* _PROBLEM DETAILS_:
Report each line from the entries in which "early" can be found.

+++ GIVEN RECORDS

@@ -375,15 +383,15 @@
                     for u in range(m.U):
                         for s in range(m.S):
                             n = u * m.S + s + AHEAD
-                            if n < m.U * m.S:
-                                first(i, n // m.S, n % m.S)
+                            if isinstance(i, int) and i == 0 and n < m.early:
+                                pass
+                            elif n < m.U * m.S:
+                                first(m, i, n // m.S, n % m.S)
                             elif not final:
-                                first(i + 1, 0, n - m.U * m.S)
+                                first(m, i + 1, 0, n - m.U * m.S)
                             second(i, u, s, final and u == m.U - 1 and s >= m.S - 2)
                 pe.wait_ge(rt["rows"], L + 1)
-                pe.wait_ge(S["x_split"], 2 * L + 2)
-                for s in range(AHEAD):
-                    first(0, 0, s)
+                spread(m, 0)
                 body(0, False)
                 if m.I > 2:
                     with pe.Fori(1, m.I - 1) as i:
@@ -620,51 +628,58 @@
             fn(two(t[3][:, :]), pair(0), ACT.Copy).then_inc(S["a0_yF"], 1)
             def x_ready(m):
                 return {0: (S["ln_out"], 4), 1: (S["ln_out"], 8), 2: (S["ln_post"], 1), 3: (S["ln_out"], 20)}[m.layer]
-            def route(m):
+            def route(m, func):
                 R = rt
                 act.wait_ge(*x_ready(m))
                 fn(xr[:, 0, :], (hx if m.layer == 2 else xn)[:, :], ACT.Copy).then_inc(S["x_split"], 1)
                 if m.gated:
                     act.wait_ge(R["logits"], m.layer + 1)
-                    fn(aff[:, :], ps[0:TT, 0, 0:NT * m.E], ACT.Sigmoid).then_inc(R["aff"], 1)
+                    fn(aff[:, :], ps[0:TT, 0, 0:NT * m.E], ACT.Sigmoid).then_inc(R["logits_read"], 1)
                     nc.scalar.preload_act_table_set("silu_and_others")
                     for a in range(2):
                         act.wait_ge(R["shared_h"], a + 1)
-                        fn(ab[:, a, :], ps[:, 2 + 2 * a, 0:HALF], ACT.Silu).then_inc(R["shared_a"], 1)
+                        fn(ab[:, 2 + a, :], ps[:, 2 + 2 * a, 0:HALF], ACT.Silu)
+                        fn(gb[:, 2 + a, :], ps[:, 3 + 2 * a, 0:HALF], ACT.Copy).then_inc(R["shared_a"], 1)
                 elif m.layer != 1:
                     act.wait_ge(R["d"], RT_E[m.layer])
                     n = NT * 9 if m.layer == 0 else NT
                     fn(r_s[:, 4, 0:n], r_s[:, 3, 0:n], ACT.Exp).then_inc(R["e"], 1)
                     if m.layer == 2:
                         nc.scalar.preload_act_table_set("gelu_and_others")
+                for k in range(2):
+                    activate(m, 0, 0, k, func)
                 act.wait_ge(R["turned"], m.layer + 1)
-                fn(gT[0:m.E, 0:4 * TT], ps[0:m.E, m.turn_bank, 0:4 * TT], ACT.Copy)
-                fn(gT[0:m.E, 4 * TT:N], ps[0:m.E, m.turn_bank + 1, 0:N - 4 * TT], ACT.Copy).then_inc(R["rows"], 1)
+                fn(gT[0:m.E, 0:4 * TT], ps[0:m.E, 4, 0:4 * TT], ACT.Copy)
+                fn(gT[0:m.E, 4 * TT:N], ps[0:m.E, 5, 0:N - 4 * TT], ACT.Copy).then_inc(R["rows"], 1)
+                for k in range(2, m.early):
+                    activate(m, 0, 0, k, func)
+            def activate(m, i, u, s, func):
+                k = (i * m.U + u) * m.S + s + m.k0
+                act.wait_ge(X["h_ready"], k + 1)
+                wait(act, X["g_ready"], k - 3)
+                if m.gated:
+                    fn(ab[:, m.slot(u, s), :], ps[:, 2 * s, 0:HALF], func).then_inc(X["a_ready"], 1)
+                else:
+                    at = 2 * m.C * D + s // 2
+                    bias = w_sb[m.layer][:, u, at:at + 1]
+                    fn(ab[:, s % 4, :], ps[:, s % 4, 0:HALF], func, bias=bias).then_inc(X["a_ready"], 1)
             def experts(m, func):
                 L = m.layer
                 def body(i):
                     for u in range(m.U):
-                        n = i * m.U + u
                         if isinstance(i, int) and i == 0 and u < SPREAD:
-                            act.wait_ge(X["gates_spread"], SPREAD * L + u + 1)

++++++

* _OUTPUT BELOW_:
+                            if isinstance(i, int) and i == 0 and n < m.early:
+                for k in range(2, m.early):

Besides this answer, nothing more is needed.